Pull each line with the string "until" from the entries.

Source records:

* * * * * * *

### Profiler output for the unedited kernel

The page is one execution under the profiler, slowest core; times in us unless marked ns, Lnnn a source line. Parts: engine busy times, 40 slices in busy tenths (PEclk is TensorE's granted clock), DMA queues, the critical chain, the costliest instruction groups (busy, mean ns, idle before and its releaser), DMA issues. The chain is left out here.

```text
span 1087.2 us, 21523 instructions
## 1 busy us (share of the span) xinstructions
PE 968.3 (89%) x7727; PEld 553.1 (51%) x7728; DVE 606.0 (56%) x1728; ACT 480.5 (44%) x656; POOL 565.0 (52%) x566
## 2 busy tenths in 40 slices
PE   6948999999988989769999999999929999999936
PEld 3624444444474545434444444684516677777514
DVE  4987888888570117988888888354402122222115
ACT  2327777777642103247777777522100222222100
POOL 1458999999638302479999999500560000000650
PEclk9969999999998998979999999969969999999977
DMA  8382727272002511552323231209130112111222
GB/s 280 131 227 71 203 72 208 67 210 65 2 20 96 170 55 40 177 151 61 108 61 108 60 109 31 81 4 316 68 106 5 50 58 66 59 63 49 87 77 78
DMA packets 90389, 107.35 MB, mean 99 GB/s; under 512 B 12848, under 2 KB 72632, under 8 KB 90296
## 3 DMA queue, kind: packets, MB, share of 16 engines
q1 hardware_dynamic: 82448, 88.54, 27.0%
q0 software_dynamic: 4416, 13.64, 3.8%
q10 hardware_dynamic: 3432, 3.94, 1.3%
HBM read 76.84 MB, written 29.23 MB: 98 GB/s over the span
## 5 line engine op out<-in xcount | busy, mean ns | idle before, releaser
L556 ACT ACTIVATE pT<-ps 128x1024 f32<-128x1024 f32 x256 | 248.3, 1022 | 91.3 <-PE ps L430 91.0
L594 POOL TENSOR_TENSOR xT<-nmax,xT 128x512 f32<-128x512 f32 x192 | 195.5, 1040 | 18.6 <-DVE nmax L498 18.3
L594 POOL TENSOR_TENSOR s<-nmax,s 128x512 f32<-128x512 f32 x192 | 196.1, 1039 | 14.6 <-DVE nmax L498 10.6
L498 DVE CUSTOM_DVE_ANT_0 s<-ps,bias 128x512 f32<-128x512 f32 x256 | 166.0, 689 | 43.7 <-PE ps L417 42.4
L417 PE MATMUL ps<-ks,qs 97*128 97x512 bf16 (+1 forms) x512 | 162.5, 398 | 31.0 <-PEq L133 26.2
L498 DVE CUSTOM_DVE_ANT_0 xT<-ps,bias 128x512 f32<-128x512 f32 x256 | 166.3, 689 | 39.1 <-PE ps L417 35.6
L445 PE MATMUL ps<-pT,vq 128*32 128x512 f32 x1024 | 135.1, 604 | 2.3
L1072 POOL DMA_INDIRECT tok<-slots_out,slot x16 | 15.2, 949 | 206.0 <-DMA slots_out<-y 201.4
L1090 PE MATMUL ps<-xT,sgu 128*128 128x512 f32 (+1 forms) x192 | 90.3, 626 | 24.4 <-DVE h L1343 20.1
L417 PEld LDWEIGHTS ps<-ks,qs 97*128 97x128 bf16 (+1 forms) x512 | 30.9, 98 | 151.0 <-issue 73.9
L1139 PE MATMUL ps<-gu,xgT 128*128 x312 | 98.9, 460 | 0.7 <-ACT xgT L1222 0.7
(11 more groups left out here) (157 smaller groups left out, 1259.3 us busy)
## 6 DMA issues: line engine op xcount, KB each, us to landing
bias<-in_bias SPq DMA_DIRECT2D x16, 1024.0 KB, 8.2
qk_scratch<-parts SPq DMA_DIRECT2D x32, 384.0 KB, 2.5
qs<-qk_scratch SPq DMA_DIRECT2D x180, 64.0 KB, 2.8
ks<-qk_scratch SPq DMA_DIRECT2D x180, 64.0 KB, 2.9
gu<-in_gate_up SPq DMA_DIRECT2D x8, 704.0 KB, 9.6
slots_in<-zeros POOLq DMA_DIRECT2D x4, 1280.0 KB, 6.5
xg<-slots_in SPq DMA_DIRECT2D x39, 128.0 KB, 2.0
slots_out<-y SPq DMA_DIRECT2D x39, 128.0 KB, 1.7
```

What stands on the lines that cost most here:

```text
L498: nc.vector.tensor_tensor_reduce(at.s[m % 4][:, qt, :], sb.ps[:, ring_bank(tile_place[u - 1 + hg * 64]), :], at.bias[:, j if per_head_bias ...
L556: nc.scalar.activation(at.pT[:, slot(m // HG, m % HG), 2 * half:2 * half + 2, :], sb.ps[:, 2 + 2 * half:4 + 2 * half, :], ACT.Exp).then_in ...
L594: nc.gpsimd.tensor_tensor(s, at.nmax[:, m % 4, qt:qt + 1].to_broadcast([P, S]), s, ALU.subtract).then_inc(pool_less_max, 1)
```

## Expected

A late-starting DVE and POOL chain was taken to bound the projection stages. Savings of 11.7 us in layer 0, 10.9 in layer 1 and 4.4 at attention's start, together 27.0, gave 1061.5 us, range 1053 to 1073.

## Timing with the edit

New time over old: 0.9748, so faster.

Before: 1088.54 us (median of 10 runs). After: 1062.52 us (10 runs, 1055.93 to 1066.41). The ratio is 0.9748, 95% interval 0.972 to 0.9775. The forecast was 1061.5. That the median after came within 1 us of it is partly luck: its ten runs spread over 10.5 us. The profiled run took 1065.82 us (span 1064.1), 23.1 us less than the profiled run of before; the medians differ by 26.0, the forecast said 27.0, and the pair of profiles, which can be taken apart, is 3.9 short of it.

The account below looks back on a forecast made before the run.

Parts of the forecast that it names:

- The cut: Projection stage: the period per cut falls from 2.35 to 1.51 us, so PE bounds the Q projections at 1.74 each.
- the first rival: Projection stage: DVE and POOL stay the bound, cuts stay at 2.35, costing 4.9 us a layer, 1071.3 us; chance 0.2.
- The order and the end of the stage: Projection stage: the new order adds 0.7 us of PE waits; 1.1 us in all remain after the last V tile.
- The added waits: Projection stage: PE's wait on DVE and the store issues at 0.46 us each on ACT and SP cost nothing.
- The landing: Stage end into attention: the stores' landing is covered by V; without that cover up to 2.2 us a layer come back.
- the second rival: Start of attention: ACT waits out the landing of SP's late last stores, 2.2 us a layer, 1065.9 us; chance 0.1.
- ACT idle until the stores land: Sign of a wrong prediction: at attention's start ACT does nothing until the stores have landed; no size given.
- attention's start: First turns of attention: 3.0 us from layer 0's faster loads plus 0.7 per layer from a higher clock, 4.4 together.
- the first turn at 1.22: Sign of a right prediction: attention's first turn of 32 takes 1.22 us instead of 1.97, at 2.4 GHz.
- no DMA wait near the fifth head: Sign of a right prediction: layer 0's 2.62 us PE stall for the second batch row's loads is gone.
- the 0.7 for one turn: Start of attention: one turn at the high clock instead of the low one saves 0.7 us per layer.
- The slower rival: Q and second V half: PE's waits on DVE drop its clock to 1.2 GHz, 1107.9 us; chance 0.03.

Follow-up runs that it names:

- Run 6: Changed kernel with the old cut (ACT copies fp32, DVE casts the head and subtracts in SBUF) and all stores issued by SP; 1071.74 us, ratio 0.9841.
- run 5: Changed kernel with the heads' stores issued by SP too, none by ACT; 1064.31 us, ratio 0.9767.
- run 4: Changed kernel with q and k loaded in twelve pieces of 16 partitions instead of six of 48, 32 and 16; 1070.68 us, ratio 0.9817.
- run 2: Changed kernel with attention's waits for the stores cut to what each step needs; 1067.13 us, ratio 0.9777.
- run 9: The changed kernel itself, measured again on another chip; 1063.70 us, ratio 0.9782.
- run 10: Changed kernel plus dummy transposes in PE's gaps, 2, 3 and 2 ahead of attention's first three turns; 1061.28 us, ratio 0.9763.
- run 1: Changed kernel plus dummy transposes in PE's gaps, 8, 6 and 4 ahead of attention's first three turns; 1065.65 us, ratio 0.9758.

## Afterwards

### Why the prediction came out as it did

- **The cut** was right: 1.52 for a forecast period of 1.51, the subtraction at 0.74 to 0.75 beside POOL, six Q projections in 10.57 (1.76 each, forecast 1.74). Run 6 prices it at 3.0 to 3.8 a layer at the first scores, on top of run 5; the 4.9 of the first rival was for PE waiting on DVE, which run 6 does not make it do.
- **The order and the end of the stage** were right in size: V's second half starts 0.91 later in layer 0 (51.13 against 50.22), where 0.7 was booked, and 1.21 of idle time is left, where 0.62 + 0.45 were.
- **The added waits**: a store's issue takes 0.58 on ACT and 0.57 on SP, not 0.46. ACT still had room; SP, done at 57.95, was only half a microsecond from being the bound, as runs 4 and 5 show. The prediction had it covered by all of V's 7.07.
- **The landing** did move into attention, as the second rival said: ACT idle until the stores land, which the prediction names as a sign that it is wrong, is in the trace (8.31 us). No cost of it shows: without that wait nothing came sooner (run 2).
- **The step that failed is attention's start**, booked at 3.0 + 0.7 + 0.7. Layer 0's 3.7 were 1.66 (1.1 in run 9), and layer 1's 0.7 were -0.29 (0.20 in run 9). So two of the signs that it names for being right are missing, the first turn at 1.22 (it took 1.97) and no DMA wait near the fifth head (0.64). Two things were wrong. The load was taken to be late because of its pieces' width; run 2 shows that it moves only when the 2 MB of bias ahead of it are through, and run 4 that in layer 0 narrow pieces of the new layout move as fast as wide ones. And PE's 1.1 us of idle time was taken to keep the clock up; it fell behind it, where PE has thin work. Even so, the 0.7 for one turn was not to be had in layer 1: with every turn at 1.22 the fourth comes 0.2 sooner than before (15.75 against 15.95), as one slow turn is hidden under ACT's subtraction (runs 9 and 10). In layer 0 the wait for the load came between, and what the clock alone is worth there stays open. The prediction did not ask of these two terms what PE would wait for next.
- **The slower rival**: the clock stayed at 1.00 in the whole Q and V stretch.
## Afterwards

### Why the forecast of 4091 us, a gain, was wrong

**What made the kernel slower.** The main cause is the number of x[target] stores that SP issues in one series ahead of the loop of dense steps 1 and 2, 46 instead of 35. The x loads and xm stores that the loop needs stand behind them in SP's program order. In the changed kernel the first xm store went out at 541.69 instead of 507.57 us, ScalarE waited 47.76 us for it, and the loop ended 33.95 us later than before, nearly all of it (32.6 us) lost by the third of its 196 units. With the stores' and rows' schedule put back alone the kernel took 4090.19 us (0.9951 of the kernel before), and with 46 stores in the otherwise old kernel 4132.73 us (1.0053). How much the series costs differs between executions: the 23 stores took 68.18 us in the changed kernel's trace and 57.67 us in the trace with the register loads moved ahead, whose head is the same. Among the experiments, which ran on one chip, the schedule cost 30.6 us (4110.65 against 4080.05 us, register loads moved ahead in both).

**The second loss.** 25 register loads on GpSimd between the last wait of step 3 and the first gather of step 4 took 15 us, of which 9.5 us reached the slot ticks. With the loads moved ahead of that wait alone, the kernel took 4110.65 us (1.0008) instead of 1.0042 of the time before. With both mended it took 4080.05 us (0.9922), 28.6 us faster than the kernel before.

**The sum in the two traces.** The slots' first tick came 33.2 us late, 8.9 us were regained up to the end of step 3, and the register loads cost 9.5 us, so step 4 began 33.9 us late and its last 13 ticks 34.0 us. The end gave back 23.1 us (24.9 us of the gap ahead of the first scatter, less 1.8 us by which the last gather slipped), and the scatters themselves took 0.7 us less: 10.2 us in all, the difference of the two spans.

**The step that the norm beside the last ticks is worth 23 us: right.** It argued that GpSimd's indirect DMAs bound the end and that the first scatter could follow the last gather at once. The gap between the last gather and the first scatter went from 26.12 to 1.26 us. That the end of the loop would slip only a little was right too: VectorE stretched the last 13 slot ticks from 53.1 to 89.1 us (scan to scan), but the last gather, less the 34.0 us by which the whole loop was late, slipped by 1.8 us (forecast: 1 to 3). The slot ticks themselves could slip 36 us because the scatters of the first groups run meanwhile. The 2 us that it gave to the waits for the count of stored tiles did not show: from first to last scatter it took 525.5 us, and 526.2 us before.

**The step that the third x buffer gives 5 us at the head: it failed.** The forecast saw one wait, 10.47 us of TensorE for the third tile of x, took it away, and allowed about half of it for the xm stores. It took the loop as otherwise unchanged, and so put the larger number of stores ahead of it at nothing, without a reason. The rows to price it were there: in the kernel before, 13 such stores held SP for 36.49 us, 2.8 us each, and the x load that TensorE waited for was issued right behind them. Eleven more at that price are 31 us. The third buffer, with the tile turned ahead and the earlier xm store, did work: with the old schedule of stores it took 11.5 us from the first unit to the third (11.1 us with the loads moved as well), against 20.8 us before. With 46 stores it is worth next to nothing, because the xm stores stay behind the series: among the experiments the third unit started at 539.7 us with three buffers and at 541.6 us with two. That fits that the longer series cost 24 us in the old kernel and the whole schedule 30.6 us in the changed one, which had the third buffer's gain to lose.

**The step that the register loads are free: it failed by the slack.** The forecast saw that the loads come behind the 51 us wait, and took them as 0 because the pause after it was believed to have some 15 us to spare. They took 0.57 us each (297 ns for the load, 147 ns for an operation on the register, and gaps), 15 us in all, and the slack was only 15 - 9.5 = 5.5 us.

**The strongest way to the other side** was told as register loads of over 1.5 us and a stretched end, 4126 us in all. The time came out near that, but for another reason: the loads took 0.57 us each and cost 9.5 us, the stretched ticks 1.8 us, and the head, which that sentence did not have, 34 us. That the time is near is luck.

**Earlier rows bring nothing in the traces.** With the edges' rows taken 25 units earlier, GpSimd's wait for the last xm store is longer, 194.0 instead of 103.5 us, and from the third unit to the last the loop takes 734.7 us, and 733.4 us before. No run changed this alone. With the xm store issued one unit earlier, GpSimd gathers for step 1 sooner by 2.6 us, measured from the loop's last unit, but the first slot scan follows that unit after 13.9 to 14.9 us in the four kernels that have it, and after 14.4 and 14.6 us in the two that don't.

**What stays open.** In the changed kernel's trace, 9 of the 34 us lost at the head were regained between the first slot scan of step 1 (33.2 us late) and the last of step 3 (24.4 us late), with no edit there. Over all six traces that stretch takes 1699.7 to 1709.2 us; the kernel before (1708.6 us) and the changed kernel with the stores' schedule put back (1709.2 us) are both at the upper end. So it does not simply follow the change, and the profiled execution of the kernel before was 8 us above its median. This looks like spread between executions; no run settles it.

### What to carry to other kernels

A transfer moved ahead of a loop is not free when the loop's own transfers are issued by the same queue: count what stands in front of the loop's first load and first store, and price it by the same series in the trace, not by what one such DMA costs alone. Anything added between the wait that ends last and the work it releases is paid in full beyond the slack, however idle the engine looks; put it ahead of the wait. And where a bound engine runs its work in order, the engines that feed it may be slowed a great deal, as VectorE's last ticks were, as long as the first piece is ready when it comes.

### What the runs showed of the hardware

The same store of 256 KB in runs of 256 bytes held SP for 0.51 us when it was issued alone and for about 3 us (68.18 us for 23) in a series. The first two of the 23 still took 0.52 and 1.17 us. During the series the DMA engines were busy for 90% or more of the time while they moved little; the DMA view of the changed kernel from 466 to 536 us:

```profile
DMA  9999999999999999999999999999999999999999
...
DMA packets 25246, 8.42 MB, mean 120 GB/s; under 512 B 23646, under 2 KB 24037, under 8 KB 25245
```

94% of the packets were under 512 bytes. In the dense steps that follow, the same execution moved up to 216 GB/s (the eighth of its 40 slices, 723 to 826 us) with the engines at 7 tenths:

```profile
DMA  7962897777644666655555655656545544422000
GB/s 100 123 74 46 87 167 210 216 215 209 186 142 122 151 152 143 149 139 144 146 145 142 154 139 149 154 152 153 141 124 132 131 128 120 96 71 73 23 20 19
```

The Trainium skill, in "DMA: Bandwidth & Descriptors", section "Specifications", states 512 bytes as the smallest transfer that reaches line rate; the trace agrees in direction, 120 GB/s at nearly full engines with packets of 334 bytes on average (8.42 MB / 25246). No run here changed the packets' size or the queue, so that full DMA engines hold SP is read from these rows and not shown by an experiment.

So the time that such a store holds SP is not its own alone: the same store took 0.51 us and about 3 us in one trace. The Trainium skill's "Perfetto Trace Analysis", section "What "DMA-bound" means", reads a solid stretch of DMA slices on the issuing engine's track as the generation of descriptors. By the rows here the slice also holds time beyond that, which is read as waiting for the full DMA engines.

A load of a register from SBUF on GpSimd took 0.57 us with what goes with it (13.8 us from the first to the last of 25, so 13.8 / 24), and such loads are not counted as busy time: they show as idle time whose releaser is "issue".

* * * * * * *

Reply to the task:
- ACT idle until the stores land: Sign of a wrong prediction: at attention's start ACT does nothing until the stores have landed; no size given.
- **The landing** did move into attention, as the second rival said: ACT idle until the stores land, which the prediction names as a sign that it is wrong, is in the trace (8.31 us). No cost of it shows: without that wait nothing came sooner (run 2).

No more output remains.